No connection was known on Tuesday between the victims and the shooter. He was not only wearing body armor but also a ski mask and was carrying a high-powered assault-style rifle, multiple magazines of ammunition, a handgun and a police scanner, police said.

Officers were flagged down at about 8.30pm and multiple calls of shots fired came in from Kingsessing. Police found some gunshot victims, and as they were attending to them they heard more gunfire, Outlaw said. Police later told the local Fox 29 TV station that a fifth victim was found after he was apparently chased into his home and shot to death. Bullet casings were found outside the home and dozens more were scattered across an eight-block area.
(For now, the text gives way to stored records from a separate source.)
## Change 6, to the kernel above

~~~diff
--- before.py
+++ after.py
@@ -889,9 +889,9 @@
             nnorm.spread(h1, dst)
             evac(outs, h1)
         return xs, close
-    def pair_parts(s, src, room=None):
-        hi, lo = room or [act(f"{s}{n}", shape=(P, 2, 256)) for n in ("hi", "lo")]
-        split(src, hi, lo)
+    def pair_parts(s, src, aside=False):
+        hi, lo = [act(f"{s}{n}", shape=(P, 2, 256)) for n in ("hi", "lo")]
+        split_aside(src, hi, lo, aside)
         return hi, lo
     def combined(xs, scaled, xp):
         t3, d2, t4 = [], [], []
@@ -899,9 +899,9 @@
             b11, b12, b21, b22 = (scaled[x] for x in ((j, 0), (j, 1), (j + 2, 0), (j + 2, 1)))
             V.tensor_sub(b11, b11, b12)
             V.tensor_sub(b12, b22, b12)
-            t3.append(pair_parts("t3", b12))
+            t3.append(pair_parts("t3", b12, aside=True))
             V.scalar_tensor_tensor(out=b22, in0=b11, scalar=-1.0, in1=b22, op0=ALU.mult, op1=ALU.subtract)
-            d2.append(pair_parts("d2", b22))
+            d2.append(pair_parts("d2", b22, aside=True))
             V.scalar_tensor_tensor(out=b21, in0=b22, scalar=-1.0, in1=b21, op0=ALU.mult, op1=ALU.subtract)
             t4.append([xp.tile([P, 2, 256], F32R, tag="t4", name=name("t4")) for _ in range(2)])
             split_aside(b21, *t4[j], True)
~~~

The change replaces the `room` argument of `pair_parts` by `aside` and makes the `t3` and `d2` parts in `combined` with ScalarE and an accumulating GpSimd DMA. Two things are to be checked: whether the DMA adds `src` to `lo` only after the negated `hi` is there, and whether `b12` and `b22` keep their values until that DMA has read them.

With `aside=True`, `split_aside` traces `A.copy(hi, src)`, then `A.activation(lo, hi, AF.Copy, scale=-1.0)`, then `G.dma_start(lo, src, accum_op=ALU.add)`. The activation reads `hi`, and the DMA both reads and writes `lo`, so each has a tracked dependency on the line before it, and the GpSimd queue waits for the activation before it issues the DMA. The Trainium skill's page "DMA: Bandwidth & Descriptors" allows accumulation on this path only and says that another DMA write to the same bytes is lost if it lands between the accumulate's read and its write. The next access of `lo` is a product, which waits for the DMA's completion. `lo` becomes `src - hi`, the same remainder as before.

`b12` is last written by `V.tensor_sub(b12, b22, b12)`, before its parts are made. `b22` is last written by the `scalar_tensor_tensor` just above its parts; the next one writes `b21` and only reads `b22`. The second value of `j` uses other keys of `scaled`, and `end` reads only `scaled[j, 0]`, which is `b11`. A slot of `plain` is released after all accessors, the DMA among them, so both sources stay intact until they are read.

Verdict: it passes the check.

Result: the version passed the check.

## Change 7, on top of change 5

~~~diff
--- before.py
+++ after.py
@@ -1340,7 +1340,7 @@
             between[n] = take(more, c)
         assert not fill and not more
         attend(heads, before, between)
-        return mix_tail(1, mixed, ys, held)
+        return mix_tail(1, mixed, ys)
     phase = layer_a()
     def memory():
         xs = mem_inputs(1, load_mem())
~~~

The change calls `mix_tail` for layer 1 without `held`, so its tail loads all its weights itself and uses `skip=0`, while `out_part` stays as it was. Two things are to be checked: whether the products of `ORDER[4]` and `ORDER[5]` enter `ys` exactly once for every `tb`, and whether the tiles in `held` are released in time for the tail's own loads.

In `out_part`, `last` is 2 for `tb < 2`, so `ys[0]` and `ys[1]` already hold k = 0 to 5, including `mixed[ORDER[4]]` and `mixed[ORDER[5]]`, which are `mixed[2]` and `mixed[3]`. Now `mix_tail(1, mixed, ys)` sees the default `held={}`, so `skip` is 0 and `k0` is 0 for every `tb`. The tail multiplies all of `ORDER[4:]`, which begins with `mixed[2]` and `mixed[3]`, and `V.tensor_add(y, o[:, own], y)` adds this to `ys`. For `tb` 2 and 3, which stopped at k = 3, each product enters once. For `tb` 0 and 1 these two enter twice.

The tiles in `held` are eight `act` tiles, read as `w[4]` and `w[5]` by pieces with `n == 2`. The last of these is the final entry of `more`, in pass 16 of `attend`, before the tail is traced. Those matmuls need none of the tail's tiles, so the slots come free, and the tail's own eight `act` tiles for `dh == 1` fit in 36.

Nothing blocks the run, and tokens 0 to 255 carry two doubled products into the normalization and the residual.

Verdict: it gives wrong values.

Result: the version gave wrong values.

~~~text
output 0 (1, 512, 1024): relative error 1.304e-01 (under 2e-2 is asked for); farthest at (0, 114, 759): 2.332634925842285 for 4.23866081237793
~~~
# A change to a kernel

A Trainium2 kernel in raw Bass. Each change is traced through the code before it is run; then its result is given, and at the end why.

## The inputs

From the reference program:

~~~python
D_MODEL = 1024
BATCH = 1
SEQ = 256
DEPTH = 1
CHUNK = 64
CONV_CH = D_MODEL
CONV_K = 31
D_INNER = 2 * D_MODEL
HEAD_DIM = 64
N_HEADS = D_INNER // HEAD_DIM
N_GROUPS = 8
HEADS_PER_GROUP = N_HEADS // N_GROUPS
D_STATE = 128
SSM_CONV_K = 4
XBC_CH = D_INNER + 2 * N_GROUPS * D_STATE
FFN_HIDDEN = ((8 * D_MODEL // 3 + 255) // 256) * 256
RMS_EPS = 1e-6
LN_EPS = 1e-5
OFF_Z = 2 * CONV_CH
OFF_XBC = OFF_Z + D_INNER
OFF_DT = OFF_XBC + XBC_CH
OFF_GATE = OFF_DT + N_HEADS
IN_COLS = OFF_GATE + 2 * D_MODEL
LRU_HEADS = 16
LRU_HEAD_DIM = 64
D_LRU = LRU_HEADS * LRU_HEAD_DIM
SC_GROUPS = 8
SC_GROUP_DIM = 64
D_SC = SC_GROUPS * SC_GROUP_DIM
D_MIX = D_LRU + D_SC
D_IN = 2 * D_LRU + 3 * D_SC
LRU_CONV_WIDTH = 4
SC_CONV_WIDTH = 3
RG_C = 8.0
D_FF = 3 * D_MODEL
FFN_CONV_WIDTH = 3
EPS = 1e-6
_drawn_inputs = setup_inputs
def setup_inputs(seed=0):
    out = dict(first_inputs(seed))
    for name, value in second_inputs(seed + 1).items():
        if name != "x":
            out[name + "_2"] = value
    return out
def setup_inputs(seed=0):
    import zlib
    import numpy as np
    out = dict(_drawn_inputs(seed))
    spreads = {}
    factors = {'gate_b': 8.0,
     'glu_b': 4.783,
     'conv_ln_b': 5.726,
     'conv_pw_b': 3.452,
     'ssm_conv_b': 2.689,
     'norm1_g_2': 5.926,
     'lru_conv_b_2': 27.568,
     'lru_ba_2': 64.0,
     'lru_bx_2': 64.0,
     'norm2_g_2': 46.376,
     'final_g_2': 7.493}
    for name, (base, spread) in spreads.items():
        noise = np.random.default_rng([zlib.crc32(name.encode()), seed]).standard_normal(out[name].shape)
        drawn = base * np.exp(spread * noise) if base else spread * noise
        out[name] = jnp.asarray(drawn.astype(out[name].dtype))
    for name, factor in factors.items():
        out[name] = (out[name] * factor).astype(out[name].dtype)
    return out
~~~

The suspected gunman was identified by police as 40-year-old city resident Kimbrady Carriker, according to the Philadelphia Inquirer, but on Tuesday there was still no motive suggested and the gunman was said by police to have appeared to shoot at random. He was expected to appear in court on Wednesday.

The victims were named by the authorities on Tuesday afternoon as Daujan Brown, 15; Lashyd Merritt, 20; Ralph Moralis, 59; Dymir Stanton, 29; and Joseph Wamah Jr, 31, all males. The two hospitalized wounded victims are boys aged two and 13.

Kingsessing resident Emma Hilton, 70, told the Philadelphia Inquirer that her neighborhood was getting more dangerous. “It’s getting worse. My kids [are] getting ready to take me up out of here,” she said. “It’s really gotten worse. It’s time to go.”

Philadelphia as a whole has recorded 212 homicides so far this year; however, that is down 19% from the same period in 2022.

In Texas, one person was pronounced dead at the scene of the shooting in Fort Worth and two others died in hospital, while the other eight were also hospitalized and their conditions weren’t known, CBS reported. Here, also, the reason for the shooting wasn’t immediately clear.

The authorities said later on Tuesday that several men had fired indiscriminately into a crowd of hundreds that had gathered in the Fort Worth neighborhood of Como following a festival in the area. No suspects have been identified.

Meanwhile, in Baltimore, police are still hunting for whoever shot two people dead and wounded 28 others in a weekend rampage at a block party.

There have been more than 550 mass killings since 2006, according to the AP/US Today database, in which at least 2,900 people have died and at least 2,000 people have been injured.